Content starts

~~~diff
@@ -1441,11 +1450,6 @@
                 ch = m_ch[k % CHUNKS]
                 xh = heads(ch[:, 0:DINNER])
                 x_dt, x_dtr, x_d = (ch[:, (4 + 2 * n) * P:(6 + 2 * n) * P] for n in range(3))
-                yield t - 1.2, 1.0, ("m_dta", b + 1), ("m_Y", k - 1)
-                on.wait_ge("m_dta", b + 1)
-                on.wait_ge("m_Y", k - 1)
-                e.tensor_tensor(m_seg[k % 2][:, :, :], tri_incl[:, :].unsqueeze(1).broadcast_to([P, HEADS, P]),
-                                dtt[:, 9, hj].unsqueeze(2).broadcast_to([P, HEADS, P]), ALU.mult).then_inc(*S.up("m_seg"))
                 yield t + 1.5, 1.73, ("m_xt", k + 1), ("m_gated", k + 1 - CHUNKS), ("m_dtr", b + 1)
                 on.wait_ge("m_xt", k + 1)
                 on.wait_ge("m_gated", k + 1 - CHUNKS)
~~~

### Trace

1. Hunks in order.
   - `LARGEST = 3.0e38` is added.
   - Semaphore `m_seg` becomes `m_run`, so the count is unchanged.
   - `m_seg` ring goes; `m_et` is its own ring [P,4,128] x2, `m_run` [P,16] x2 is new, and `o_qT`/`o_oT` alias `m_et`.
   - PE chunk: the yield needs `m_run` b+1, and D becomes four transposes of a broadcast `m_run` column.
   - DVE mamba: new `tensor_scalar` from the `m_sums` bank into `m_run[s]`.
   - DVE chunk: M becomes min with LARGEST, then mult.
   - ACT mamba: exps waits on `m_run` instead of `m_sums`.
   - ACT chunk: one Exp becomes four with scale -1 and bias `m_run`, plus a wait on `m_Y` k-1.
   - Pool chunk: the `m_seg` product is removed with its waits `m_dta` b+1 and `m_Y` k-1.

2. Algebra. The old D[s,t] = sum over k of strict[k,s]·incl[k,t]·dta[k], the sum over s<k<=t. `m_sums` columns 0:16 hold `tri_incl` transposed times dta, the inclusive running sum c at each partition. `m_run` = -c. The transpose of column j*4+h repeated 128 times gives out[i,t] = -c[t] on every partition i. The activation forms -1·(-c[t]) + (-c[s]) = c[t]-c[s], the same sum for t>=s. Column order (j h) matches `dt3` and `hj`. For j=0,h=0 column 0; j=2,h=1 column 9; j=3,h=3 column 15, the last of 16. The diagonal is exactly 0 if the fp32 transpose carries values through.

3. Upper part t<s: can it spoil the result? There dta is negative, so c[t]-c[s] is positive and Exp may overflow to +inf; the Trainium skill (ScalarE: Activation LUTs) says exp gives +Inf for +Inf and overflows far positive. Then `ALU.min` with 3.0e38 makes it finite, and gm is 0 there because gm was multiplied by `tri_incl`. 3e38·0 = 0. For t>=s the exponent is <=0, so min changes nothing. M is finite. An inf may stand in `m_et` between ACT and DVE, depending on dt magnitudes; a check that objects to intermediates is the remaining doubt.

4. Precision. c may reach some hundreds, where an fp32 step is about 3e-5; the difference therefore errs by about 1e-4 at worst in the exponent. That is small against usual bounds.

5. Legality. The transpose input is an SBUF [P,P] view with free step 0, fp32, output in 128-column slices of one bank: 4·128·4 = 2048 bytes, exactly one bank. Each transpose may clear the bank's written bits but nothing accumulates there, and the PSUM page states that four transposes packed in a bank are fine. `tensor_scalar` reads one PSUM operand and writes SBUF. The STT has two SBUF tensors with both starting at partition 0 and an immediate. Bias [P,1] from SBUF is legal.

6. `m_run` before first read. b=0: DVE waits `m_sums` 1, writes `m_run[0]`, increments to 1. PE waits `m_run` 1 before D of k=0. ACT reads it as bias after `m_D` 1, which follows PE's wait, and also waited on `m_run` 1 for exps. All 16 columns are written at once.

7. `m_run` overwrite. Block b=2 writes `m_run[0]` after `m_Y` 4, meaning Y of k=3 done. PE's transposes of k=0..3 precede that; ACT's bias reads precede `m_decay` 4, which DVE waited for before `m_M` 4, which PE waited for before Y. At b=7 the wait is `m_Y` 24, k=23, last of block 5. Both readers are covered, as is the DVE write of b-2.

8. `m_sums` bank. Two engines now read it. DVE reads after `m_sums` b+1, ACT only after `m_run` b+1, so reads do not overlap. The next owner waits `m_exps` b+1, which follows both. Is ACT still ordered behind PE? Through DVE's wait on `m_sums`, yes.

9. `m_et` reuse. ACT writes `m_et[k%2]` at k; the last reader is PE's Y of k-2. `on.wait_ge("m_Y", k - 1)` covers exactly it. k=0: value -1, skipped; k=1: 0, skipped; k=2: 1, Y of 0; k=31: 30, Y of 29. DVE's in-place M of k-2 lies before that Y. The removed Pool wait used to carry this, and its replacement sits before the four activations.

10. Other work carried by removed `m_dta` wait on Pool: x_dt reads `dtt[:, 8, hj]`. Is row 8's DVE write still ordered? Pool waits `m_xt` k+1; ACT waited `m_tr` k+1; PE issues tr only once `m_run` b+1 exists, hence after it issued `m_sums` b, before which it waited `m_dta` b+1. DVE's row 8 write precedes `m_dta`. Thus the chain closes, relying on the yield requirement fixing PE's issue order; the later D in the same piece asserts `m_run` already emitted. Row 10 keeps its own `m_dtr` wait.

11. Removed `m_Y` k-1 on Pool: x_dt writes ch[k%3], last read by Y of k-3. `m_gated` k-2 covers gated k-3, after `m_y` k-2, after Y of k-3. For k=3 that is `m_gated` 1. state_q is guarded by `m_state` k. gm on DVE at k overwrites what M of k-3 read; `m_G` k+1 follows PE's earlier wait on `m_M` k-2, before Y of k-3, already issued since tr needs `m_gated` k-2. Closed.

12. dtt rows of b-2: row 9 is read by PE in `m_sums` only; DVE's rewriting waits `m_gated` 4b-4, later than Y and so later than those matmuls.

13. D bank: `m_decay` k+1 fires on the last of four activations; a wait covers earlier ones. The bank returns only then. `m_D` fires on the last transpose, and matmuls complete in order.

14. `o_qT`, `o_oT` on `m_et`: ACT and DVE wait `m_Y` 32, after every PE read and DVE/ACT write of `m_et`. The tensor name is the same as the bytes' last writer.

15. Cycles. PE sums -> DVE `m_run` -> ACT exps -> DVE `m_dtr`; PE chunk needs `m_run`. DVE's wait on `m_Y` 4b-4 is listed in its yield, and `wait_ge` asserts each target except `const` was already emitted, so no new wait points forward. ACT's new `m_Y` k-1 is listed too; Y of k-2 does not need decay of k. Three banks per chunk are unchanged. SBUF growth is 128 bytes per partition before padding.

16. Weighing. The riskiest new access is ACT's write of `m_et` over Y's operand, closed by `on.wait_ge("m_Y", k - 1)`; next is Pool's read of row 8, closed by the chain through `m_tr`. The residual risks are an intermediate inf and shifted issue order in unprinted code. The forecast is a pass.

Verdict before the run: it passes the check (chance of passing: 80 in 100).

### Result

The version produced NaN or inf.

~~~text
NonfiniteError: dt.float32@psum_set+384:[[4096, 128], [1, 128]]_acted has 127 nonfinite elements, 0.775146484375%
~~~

Content ends

Task directions :: Check each line above for the word "becomes", and copy the lines where it appears.

Exercise answer ::
   - Semaphore `m_seg` becomes `m_run`, so the count is unchanged.
   - PE chunk: the yield needs `m_run` b+1, and D becomes four transposes of a broadcast `m_run` column.
   - DVE chunk: M becomes min with LARGEST, then mult.
   - ACT chunk: one Exp becomes four with scale -1 and bias `m_run`, plus a wait on `m_Y` k-1.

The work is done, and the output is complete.